NETTALI.COM - Les 25 prévenus, dans le cadre de l’enquête sur le massacre de Boffa-Bayotte, ont entamé, hier, à la Maison d’arrêt et de correction (Mac) de Ziguinchor, une nouvelle grève de la faim pour dénoncer leur longue détention préventive et exiger, dans les meilleurs délais, l’ouverture d’un procès juste et équitable.

Depuis hier, et pour la troisième fois, le journaliste René Capain Bassène et 24 autres présumés auteurs du massacre qui a fait 14 morts et 7 blessés, le 6 janvier 2018 dans la forêt de Boffa-Bayotte (département de Ziguinchor) entament une nouvelle grève pour s’indigner de leur longue détention préventive.
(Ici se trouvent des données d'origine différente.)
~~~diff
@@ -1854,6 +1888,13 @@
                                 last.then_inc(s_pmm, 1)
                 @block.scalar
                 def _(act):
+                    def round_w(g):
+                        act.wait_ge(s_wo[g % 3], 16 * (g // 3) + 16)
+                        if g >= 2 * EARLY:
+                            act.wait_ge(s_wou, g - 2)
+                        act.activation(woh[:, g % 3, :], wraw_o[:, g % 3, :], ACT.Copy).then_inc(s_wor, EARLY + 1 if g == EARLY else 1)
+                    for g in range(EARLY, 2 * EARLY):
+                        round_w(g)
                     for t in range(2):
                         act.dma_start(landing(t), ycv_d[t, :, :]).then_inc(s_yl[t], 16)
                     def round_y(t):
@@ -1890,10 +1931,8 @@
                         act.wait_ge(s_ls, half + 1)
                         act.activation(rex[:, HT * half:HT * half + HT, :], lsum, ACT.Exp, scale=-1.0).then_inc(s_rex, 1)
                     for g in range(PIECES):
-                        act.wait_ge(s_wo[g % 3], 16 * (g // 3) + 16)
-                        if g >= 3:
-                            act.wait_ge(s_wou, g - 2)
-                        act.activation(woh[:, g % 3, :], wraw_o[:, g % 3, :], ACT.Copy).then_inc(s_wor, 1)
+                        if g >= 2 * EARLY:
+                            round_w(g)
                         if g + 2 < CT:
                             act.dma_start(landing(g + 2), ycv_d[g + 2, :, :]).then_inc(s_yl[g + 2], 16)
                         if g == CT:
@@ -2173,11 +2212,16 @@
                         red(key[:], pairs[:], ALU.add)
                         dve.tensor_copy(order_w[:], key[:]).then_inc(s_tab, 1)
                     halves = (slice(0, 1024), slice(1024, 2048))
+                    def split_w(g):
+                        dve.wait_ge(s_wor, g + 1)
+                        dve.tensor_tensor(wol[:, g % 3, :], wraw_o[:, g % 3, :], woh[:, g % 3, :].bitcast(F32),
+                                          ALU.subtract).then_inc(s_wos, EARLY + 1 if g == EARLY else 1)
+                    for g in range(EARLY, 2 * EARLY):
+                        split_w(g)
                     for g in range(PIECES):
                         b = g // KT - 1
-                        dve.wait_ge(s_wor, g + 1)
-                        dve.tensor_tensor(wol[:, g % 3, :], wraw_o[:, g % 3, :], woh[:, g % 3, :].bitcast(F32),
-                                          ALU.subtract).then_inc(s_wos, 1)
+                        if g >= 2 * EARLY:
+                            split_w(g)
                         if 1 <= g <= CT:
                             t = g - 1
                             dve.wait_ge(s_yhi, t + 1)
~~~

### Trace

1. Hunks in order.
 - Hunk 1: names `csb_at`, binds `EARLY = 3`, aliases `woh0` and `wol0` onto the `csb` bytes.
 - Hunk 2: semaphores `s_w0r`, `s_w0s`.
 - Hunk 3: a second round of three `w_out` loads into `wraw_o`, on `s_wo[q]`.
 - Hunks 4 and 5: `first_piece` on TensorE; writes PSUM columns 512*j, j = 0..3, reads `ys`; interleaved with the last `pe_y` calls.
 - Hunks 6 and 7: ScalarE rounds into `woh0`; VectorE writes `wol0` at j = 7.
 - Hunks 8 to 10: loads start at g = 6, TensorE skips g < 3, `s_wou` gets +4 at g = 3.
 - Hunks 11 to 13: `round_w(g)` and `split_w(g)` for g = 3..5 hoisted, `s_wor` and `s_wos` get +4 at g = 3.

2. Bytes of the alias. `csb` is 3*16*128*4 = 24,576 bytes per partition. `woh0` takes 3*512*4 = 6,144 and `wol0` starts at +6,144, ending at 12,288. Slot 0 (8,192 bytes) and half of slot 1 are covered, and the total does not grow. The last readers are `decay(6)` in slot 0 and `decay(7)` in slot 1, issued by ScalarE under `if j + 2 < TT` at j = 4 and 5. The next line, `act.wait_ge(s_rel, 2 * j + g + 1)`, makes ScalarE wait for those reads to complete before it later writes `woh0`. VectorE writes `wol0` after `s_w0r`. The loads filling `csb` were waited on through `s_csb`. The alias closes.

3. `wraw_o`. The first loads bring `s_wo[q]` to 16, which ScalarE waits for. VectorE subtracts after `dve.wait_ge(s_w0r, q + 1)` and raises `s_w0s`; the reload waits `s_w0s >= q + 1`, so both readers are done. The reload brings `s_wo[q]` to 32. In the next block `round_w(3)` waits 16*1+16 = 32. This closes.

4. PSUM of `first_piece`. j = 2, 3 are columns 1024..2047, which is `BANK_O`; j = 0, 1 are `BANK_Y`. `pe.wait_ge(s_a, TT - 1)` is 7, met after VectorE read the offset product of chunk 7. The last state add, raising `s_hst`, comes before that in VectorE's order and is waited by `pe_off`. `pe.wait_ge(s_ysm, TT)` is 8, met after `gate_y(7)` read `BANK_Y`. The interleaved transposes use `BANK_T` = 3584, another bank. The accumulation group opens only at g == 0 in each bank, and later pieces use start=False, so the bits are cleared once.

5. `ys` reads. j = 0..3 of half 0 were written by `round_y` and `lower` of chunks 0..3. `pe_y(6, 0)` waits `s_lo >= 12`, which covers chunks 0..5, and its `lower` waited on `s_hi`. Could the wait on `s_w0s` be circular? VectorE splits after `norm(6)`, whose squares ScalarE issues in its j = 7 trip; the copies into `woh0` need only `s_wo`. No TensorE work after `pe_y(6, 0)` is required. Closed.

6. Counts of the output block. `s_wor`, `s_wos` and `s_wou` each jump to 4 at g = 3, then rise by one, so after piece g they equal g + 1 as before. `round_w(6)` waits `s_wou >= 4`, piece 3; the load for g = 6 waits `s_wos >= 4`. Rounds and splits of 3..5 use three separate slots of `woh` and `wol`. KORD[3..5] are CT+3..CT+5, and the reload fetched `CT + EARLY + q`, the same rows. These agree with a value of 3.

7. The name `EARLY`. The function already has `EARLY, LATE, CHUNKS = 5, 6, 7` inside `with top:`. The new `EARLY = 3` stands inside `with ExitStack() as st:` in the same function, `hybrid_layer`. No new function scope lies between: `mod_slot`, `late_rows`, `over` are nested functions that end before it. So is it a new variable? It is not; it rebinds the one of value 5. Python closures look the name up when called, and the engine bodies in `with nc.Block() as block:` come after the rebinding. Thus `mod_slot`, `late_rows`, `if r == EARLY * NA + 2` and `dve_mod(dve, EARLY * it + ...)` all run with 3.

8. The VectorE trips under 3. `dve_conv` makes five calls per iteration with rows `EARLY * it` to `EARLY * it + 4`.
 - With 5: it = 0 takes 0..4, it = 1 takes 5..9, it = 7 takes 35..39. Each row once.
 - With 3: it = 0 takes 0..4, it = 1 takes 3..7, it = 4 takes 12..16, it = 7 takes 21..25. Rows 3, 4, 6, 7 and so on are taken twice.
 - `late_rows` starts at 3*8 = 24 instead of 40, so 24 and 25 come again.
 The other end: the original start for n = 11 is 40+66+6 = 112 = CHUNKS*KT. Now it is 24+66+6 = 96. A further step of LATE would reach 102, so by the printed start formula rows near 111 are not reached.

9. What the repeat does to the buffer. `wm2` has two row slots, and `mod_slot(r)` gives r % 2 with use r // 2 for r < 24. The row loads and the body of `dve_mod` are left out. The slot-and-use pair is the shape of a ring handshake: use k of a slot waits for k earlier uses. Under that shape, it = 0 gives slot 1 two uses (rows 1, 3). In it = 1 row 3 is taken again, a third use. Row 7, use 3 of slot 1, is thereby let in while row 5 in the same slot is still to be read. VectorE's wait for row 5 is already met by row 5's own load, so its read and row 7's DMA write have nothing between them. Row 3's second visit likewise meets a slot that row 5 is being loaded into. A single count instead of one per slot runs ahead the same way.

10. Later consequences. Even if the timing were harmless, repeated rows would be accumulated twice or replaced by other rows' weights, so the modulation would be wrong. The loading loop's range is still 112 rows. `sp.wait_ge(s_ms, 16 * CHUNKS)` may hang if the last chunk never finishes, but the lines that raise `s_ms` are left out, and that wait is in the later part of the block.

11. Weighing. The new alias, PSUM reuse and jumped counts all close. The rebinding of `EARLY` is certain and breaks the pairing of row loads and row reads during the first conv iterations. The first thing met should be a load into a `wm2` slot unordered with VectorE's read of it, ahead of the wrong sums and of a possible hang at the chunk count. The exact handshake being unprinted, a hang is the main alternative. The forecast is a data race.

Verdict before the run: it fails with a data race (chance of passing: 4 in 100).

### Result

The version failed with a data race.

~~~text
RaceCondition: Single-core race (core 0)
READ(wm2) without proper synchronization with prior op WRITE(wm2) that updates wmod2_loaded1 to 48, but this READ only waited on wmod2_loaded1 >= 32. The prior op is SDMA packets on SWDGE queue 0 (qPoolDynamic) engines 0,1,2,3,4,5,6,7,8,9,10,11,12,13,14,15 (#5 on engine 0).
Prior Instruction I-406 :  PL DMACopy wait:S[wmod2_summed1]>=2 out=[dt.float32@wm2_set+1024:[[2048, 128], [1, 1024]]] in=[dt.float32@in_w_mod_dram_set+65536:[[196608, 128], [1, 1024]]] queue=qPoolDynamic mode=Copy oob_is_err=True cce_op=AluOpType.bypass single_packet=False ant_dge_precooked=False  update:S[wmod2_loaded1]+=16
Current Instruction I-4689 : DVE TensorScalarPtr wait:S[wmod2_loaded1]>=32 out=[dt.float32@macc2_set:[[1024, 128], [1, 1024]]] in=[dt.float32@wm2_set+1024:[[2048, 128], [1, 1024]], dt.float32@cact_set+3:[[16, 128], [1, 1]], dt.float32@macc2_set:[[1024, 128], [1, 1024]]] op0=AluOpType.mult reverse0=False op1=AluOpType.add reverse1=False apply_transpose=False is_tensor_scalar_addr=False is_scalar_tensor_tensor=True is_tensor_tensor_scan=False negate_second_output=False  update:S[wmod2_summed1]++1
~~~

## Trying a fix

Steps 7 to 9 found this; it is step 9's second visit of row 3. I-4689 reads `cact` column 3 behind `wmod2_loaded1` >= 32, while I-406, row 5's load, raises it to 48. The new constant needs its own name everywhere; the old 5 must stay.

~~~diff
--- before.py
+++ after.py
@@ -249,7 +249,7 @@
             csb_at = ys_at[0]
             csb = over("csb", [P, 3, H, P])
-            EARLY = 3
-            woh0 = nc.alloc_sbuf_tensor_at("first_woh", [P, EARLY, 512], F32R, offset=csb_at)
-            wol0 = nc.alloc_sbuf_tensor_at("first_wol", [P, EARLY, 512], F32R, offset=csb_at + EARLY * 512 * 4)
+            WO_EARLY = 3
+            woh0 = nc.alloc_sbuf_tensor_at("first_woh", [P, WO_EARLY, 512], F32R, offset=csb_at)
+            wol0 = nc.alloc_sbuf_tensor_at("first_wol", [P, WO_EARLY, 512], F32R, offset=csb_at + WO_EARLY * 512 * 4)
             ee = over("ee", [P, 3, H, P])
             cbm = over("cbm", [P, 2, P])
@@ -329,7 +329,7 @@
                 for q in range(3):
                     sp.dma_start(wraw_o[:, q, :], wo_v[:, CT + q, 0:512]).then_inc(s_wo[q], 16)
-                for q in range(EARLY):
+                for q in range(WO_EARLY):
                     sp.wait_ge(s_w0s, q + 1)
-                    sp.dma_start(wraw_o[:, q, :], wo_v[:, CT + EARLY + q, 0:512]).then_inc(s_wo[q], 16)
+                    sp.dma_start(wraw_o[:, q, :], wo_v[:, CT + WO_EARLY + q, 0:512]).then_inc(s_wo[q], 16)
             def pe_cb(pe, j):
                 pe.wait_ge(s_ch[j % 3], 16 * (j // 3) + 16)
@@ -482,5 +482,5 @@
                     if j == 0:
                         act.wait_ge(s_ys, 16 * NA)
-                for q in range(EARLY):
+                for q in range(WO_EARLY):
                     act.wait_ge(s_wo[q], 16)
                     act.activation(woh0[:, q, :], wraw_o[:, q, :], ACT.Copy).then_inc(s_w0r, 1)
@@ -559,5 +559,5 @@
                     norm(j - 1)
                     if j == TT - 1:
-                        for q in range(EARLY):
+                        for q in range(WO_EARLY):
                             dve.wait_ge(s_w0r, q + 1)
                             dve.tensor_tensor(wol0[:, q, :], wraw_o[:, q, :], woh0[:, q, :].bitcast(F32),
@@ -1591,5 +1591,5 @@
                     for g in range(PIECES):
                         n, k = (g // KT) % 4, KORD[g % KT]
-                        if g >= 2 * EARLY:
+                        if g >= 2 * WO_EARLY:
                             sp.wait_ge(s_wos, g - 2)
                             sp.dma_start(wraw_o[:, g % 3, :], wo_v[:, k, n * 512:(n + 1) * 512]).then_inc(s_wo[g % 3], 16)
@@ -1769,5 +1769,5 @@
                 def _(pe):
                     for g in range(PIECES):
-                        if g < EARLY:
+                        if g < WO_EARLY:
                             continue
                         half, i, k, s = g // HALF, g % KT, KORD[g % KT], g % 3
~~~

En effet,  ils sont en prison depuis quatre ans. Ils exigent l’ouverture d’un procès “juste’’ et “équitable’’. En avril et en juillet 2021, ils avaient entamé le même mouvement d’humeur avant de le suspendre, parce que le magistrat instructeur leur avait donné des gages quant à la diligence de leur dossier. Las d’attendre, et après tant d’années de détention préventive nourries de combats contre le stress, de désespoir pour les uns, d’espoir pour les autres, d’amertume, d’isolement et de solitude, les 25 détenus ont décidé, d’entamer une nouvelle grève illimitée de la faim. En l’absence, faut-il le souligner, de leur co-inculpé, feu Seyni Sané, le désormais chef de village de Toubacouta décédé en prison. Leurs parents et proches se sont donné rendez-vous, hier matin, à la Maison d’arrêt et de correction (Mac) de Ziguinchor pour témoigner et apporter leur soutien à René Capain Bassène et à ses codétenus qui démarrent leur diète.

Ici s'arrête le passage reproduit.